The study emphasizes the critical need for transparency in AI-based radiology products within the European Union—a need that we at Health AI Register acknowledge and strive to address through our platform and newsletter.
Read full study
Abstract
Trustworthy medical AI requires transparency about the development and testing of underlying algorithms to identify biases and communicate potential risks of harm. Abundant guidance exists on how to achieve transparency for medical AI products, but it is unclear whether publicly available information adequately informs about their risks.
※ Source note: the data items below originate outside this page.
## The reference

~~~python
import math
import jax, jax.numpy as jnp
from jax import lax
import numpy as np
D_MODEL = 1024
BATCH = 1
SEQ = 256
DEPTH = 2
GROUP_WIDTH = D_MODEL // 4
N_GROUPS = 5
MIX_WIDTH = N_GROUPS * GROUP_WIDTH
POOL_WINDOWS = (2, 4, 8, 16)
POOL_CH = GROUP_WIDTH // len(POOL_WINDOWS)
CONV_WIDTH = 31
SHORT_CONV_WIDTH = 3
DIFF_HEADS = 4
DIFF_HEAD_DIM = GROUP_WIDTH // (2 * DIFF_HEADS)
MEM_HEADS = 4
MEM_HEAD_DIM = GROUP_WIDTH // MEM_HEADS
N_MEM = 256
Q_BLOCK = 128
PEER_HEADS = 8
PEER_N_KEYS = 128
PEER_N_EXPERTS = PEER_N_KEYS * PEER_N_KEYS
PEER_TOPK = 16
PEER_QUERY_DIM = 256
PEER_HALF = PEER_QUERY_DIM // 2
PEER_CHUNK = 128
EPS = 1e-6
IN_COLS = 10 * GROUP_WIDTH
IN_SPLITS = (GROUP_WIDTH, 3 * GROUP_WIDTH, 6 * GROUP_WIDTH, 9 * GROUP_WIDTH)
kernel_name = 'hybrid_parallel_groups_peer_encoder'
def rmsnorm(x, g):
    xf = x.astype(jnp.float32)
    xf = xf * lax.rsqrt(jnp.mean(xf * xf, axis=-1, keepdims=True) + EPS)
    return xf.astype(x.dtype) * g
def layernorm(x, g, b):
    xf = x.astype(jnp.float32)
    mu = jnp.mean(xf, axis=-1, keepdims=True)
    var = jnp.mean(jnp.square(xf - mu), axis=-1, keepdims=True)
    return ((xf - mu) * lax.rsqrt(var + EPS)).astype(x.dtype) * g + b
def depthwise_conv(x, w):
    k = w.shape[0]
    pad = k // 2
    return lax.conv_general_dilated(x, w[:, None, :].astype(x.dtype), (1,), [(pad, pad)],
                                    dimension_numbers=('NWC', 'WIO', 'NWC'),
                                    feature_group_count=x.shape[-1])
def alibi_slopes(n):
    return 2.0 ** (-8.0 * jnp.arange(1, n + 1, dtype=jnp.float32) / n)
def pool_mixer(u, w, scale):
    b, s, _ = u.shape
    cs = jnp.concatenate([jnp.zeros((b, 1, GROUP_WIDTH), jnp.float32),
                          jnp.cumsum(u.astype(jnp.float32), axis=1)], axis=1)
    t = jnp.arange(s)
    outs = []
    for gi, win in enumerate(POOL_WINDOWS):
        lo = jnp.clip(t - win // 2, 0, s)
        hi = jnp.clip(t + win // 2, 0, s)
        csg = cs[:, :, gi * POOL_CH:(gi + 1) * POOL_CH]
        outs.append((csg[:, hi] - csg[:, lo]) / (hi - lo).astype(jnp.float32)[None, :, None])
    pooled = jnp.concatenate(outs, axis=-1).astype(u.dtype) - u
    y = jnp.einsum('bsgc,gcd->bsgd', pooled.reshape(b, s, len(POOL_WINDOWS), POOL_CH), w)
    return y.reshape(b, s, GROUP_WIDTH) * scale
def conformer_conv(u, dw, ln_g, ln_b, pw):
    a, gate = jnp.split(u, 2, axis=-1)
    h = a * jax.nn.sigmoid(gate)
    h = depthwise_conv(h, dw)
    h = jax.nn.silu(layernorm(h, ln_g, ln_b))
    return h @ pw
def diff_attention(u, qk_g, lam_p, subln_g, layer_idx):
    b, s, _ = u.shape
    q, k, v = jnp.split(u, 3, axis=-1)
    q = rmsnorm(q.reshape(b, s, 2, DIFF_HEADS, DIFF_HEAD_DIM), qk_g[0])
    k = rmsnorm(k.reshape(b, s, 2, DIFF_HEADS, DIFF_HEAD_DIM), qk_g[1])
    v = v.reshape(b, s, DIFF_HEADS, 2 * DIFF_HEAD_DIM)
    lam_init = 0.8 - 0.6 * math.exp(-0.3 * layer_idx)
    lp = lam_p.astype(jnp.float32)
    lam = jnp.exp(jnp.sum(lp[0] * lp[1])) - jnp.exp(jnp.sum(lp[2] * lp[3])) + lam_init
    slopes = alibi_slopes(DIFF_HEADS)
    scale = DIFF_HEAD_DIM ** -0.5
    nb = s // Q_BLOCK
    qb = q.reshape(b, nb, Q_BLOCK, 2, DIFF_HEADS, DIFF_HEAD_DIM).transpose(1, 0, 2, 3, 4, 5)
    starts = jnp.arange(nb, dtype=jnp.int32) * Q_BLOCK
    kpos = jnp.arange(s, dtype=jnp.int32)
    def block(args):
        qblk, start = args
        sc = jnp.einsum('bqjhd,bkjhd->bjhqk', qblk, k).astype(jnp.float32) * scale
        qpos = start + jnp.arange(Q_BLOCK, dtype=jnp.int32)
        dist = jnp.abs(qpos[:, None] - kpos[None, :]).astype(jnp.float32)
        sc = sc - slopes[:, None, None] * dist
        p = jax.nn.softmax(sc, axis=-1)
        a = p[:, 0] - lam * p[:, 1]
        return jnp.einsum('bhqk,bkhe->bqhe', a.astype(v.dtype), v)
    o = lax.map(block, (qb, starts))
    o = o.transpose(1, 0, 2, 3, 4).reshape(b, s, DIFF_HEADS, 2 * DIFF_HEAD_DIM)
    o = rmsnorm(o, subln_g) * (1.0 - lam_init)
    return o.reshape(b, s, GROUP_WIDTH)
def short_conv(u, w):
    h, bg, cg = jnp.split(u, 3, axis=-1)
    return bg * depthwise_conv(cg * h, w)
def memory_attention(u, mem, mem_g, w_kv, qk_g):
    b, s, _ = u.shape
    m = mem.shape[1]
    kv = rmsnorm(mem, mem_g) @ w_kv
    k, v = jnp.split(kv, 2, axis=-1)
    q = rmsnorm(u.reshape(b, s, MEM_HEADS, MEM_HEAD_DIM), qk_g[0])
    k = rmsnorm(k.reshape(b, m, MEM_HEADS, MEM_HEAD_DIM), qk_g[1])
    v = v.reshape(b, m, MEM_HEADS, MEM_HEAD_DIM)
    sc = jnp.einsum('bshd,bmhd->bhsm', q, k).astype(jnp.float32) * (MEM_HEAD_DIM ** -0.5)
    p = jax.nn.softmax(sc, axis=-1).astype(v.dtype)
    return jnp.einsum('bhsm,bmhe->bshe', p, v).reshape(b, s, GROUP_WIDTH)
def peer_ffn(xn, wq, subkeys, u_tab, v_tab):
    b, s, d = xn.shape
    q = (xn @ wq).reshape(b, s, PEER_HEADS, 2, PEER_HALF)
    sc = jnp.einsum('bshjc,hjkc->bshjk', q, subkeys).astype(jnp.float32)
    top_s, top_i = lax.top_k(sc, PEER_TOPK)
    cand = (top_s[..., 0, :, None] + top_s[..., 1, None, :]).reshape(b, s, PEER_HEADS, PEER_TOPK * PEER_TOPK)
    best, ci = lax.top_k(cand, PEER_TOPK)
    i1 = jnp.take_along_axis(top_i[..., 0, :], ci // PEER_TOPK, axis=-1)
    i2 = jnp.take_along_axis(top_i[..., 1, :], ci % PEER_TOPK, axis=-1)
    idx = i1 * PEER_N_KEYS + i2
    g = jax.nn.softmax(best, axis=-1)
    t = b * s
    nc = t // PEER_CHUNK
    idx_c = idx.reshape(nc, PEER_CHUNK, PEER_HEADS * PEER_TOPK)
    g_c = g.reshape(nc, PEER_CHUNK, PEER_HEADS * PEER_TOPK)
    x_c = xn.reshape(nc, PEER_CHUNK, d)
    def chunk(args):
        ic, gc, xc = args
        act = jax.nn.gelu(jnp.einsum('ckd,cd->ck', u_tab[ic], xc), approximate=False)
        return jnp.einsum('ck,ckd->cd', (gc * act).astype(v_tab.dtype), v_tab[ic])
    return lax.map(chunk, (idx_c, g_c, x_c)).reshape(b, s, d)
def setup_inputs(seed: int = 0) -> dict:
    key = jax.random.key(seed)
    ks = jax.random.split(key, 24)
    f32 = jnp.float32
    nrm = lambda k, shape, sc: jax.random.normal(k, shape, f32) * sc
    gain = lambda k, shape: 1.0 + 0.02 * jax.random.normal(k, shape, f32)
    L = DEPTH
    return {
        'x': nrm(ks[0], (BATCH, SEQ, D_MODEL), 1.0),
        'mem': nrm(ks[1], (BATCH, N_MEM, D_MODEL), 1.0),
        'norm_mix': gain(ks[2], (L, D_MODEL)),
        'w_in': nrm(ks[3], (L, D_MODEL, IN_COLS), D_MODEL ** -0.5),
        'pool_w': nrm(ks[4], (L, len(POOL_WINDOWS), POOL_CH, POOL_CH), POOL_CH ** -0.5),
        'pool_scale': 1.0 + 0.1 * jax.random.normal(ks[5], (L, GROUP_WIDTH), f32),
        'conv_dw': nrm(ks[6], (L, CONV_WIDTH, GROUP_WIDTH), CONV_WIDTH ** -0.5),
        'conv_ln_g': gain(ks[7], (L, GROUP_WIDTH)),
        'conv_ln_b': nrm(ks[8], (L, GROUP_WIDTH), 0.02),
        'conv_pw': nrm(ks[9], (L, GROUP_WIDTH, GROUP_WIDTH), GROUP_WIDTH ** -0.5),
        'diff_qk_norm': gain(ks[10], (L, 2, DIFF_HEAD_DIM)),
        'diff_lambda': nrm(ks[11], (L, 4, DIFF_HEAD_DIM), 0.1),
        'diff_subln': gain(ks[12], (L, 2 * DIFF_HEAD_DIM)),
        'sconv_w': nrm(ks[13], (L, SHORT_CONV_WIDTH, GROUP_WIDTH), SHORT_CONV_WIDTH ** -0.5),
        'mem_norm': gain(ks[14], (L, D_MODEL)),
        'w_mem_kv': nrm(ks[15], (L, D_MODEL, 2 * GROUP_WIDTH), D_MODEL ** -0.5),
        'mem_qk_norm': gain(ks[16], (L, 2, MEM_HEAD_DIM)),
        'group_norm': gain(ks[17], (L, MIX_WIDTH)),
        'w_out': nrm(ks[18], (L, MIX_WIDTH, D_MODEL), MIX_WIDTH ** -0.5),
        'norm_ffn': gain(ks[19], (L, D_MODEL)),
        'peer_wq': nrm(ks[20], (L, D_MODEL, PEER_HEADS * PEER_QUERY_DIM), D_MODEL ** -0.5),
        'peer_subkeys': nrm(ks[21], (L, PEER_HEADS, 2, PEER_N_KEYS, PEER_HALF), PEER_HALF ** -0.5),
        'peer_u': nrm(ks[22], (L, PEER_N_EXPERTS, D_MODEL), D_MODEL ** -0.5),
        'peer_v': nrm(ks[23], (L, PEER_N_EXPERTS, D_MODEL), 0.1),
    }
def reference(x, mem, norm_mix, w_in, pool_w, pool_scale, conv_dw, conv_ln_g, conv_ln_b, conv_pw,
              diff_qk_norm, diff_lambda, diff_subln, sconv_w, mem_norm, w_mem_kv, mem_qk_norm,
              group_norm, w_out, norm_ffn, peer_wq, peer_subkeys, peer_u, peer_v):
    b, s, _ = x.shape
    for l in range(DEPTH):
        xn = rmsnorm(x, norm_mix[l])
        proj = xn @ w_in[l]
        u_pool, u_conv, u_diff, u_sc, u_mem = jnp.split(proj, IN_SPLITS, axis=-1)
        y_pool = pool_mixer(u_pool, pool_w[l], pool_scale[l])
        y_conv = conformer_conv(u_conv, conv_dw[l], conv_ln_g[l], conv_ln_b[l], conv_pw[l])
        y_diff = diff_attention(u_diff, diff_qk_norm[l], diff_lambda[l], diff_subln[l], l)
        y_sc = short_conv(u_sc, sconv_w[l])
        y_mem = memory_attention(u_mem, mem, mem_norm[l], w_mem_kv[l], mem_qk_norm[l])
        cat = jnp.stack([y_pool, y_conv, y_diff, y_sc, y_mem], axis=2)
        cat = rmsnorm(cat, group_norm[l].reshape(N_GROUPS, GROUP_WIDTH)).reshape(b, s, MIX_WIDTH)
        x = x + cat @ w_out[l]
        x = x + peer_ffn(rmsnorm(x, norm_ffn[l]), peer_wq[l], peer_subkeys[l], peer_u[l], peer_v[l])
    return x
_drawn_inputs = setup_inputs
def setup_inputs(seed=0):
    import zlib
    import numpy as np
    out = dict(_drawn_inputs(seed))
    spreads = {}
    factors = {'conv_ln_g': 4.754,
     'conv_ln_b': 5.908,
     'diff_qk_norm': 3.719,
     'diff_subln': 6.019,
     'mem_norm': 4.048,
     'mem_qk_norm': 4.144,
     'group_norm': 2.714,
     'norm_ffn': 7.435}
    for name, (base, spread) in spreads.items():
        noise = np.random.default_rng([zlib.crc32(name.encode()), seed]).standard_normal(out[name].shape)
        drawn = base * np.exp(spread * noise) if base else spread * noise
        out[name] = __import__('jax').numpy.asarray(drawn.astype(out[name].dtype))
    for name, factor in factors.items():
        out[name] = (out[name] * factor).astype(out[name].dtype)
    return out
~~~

To assess this, we retrieved public documentation on the 14 available CE-certified AI-based radiology products of the II b risk category in the EU from vendor websites, scientific publications, and the European EUDAMED database. Using a self-designed survey, we reported on their development, validation, ethical considerations, and deployment caveats, according to trustworthy AI guidelines. We scored each question with either 0, 0.5, or 1, to rate if the required information was “unavailable”, “partially available,” or “fully available.” The transparency of each product was calculated relative to all 55 questions. Transparency scores ranged from 6.4% to 60.9%, with a median of 29.1%. Major transparency gaps included missing documentation on training data, ethical considerations, and limitations for deployment. Ethical aspects like consent, safety monitoring, and GDPR-compliance were rarely documented. Furthermore, deployment caveats for different demographics and medical settings were scarce. In conclusion, public documentation of authorized medical AI products in Europe lacks sufficient public transparency to inform about safety and risks. We call on lawmakers and regulators to establish legally mandated requirements for public and substantive transparency to fulfill the promise of trustworthy AI for health.